И вот они были женаты и гуляли по Венеции, будто сошли с цветистых открыток, которые вот только что исписали.

— Упоительно, — вздохнула она.

— Вонь кошмарная, — отозвался он.

Но в своей манере, которая его так пленяла, она что-то такое сказала про вонь, и эту вонь как рукой сняло. Что-то насчет высоких приливов, низких приливов, всегда, в течение веков; слова Уильям улавливал слабо, слова мало его занимали, зато общий эффект был изумительный, как всегда.

Он таскал ее по улицам и закоулкам Венеции, от каналов подальше.

— Один мой друг все это пишет, — сказал он. — Сам он себя называет Анти-Каналетто. Ни тебе дворцов, ни мостов. Он американский художник, Харли Рид. У него все всегда точно, выверено, как фотография. Можешь себе представить, во что он превращает эти дома. Абсолютно все деревянно, но, в общем, вполне интересно выглядит, особенно под этим венецианским небом, единственным клочком природы на всем полотне. Он анти много чего.

— Хотелось бы с ним познакомиться.

— И познакомишься, естественно. Он мой друг. Намного старше, конечно. Пятьдесят с хвостом, что-то вроде. С ним живет Крис Донован, тоже мой друг и друг моей матери.

— А он кто такой?

— Крис — это она.
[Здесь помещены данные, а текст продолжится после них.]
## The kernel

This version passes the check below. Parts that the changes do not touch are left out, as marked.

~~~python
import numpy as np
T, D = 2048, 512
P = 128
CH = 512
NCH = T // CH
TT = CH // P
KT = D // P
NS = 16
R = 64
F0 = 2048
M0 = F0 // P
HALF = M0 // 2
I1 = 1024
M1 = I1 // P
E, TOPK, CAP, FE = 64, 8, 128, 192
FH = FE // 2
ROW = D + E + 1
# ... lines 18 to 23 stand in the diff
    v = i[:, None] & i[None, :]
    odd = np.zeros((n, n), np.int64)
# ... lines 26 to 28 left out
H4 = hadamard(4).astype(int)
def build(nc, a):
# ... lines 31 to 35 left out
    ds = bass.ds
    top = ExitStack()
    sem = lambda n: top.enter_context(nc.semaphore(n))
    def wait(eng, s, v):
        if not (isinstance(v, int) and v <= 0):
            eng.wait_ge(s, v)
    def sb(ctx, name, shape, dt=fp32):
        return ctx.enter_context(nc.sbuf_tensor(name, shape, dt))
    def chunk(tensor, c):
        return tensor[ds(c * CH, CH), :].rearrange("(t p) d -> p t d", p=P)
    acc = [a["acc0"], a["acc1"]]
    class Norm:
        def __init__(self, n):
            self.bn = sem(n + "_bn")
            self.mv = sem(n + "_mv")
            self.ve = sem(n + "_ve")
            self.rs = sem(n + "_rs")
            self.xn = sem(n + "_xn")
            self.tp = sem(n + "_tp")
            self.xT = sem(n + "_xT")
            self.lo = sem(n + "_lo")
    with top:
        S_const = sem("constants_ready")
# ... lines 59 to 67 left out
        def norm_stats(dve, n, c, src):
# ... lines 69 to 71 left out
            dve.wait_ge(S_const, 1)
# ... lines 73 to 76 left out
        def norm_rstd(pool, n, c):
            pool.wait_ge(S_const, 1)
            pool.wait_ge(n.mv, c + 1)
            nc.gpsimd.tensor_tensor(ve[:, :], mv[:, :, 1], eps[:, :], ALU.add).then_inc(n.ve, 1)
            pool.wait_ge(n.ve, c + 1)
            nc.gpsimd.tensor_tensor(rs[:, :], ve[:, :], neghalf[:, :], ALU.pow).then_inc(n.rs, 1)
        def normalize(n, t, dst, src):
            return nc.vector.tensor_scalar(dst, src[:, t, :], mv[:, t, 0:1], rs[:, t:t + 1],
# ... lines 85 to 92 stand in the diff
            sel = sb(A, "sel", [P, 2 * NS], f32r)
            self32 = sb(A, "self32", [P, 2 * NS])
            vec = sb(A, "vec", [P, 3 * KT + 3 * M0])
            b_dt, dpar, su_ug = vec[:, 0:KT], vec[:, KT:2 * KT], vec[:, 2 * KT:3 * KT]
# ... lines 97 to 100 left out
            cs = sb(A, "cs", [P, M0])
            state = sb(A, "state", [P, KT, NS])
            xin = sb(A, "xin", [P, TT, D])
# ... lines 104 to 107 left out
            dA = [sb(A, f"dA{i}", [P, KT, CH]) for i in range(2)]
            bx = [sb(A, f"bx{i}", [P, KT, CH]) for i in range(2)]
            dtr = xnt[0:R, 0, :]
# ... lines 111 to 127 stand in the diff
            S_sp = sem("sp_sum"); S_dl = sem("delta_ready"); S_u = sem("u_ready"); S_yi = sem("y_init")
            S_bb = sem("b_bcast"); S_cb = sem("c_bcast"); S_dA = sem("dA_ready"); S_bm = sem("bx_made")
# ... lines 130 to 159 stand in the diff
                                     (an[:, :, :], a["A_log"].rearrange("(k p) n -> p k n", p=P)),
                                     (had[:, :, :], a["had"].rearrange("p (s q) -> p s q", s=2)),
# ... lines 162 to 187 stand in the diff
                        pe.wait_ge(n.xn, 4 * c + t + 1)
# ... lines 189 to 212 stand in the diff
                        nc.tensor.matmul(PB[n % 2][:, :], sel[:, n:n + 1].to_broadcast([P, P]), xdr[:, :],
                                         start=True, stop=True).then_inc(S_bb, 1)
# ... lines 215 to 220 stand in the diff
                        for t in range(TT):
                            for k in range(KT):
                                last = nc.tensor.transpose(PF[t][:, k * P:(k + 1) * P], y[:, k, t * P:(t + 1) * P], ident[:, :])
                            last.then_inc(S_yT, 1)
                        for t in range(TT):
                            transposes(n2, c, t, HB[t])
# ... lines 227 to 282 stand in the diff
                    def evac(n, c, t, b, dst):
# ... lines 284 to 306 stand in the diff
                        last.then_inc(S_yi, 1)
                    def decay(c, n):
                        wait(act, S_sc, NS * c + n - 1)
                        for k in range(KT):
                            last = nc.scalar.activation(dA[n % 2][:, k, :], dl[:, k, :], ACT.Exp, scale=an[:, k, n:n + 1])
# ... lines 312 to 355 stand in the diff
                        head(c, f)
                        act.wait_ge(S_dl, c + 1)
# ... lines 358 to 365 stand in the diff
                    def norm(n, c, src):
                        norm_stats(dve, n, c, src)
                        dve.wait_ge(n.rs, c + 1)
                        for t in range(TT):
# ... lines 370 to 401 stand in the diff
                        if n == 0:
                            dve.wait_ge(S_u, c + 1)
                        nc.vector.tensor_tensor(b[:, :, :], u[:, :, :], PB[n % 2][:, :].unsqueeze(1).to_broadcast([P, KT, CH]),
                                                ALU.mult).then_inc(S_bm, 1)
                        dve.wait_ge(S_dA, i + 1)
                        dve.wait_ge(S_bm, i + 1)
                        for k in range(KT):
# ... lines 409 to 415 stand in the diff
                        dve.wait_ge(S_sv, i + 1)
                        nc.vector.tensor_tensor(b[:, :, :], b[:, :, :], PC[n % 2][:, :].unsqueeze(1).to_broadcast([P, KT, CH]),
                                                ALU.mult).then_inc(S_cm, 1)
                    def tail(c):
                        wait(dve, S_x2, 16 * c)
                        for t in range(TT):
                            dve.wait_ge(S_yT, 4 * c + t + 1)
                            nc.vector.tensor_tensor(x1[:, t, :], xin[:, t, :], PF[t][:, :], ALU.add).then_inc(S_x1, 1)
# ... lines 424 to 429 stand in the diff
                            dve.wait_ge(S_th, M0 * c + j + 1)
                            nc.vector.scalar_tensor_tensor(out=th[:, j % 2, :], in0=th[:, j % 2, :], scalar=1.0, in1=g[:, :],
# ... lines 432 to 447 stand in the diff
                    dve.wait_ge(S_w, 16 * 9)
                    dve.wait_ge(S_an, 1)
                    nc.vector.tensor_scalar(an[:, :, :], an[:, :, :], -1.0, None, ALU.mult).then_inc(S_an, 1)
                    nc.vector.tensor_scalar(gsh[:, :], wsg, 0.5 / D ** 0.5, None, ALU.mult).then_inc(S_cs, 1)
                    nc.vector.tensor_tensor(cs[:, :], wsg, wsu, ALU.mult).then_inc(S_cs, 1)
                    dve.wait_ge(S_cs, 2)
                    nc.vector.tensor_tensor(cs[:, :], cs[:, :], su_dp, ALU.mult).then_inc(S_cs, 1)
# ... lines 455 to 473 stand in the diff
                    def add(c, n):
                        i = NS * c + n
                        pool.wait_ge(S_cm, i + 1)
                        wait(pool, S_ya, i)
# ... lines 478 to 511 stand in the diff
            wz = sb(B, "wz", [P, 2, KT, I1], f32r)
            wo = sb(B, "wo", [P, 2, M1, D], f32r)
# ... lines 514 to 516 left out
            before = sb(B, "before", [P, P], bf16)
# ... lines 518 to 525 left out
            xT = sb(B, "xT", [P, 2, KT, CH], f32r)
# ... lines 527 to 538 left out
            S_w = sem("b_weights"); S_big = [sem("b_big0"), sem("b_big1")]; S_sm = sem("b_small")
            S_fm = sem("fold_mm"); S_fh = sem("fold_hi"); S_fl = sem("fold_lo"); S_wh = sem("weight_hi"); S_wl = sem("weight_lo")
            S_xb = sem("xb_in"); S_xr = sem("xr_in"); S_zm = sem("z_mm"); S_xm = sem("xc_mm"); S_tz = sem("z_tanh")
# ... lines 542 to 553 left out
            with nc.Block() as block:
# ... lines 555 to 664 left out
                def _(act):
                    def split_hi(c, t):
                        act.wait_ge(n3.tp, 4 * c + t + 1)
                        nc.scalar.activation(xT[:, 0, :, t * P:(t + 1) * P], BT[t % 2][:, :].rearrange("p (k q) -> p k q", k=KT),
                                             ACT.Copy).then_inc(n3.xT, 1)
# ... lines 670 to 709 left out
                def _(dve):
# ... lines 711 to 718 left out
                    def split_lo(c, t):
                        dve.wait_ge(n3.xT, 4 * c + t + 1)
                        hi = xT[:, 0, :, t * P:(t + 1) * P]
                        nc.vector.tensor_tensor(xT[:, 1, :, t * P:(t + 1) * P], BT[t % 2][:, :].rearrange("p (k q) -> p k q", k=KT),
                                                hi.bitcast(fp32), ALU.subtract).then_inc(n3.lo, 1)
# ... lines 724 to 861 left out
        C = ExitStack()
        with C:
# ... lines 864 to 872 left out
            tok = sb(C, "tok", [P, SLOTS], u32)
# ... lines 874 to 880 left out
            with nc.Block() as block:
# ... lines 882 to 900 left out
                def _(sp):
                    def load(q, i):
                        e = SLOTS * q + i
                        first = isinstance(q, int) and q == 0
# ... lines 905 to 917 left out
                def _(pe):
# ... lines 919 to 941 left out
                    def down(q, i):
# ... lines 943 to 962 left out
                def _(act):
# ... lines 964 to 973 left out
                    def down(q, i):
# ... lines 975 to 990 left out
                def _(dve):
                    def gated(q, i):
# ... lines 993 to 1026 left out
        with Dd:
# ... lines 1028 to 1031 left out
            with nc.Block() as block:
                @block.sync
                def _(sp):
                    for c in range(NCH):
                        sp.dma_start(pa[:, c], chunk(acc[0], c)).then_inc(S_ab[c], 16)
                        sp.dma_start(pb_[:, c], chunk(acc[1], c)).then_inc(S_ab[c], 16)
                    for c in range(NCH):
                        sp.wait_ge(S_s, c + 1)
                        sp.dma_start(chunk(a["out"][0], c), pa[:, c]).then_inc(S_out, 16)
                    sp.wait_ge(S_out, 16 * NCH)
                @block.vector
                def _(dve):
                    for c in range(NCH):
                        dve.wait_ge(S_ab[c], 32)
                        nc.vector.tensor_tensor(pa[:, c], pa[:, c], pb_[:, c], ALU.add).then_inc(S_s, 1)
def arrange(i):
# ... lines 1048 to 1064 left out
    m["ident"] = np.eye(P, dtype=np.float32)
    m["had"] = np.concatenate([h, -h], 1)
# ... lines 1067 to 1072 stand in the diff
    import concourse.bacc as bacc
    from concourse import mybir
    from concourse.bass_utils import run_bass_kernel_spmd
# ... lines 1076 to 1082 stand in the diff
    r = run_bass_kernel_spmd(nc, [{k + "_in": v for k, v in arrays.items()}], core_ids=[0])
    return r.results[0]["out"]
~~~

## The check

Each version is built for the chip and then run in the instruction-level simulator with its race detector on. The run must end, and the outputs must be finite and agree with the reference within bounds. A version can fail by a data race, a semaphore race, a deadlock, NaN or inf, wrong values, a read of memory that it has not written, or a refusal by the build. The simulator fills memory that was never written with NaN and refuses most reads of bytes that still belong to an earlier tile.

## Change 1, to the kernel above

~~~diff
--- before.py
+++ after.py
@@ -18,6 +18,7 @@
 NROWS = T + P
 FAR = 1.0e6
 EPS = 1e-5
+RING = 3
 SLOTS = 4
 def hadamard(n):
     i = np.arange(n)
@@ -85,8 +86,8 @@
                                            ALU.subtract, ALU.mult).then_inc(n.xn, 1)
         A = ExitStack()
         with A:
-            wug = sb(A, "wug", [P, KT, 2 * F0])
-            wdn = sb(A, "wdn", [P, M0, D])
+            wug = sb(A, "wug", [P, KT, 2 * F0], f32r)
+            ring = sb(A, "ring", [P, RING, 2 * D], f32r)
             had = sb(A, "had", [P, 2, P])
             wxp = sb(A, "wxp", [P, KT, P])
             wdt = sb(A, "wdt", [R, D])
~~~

Она австралийка, вдова, дико богатая. Я люблю Крис, хорошая баба. С ней ты тоже познакомишься. Они живут в Айлингтоне. Дивно принимают гостей.

— А ей сколько примерно?

— Безвозрастная. Ну, сорок, ну, пятьдесят. Конечно, при таких деньгах она может следить за собой.

— Важно выражение лица, — возразила Маргарет. — Выражение лица выдает существо человека.

И тут кто-то другой подумал предательски, чуть кощунственно, вместо него: вынесу ли я всю эту добродетель и молодоженскую сладость? Эту медвяность не без желтизны, эту сероватость с безуминкой.